Load spectra from a PypeIt spec1d file into a SpectrumList.

Parameters:
  • filename (str) – The path to the FITS file

  • extract (str, optional) – The extraction used to produce the spectrum. Must be either None, 'BOX' (for a boxcar extraction), or 'OPT' for optimal extraction. If None, the optimal extraction will be returned, if it exists, otherwise the boxcar extraction will be returned.

  • fluxed (bool, optional) – If True, return the flux-calibrated spectrum, if it exists. If the flux calibration hasn’t been performed or fluxed=False, the spectrum is returned in counts.

  • strict (bool, optional) – Check that the wavelength vector is monotonically increasing. If not, raise an error (as would be done by the specutils.SpectrumList class). If False, wavelengths that are not monotonically increasing are masked in the construction of the returned specutils.SpectrumList object.

  • chk_version (bool, optional) – When reading in existing files written by PypeIt, perform strict version checking to ensure a valid file. If False, the code will try to keep going, but this may lead to faults and quiet failures. User beware!

  • kwargs (dict, optional) – Ignored! Used to catch spurious arguments passed to the base class that are ignored by this function.

Returns:

spec – Contains all spectra in the PypeIt spec1d file

Return type:

specutils.SpectrumList

pypeit.specutils.pypeit_loaders.pypeit_spec1d_loader_nolist(filename, extract=None, fluxed=True, **kwargs)[source]

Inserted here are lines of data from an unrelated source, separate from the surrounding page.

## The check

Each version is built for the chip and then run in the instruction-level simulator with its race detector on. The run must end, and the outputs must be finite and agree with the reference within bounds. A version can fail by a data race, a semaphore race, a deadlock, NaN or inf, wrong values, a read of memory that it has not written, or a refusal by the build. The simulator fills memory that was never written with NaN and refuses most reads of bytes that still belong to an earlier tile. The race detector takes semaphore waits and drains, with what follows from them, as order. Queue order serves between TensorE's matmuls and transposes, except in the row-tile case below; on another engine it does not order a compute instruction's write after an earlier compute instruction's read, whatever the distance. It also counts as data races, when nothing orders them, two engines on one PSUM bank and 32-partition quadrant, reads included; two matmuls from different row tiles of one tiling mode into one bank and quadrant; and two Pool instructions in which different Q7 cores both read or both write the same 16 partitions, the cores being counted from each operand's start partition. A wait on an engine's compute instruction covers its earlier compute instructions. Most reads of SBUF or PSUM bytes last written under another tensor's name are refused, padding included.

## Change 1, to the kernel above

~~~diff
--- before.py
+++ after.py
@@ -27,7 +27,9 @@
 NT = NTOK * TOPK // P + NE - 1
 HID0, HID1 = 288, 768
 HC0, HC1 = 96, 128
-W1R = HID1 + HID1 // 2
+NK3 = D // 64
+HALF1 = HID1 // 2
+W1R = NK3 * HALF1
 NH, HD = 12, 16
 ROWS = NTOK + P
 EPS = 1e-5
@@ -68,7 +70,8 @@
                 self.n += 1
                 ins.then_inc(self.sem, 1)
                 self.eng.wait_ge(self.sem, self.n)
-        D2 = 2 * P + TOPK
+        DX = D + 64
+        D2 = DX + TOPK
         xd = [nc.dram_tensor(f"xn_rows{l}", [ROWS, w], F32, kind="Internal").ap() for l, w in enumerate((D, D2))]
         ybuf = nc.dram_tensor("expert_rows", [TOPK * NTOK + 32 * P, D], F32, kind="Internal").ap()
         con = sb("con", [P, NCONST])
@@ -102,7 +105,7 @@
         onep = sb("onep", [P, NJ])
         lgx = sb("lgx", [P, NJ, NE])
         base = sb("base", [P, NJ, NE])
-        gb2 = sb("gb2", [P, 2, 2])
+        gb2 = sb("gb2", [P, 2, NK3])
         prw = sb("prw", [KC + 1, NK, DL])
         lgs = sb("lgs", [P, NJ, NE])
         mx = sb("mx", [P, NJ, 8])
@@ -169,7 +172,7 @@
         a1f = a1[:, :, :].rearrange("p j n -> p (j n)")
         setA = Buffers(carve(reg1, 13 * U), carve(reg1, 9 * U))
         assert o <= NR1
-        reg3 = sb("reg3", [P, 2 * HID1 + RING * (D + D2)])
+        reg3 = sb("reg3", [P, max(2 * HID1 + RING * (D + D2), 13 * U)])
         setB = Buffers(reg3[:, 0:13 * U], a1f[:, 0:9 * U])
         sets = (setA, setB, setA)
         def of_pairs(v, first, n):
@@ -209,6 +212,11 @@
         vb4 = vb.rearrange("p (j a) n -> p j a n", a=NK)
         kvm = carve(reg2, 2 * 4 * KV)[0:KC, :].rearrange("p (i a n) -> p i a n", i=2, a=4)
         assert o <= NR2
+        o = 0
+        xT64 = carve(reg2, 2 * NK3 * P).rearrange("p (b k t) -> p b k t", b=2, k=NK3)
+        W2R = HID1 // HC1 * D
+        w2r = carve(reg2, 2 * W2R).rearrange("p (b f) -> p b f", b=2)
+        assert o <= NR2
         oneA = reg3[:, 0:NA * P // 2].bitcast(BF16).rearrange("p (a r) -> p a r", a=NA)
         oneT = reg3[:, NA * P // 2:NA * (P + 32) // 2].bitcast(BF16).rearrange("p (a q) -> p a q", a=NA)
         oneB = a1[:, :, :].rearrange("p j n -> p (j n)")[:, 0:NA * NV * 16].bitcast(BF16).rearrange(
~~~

Sensible error message if a user tries to load spectra from a PypeIt spec1d file into a Spectrum1D.

This is not allowed because spec1d files may contain mutliple spectra. This function accepts all arguments as the SpectrumList version, but only outputs a PypeIt Error with a sensible message.

This avoids receiving unhelpful error messages such as:

OSError: Could not identify column containing the wavelength, frequency or energy
Parameters:
  • filename (str) – The path to the FITS file

  • extract (str, optional) – The extraction used to produce the spectrum. Must be either None, 'BOX' (for a boxcar extraction), or 'OPT' for optimal extraction. If None, the optimal extraction will be returned, if it exists, otherwise the boxcar extraction will be returned.

  • fluxed (bool, optional) – If True, return the flux-calibrated spectrum, if it exists. If the flux calibration hasn’t been performed or fluxed=False, the spectrum is returned in counts.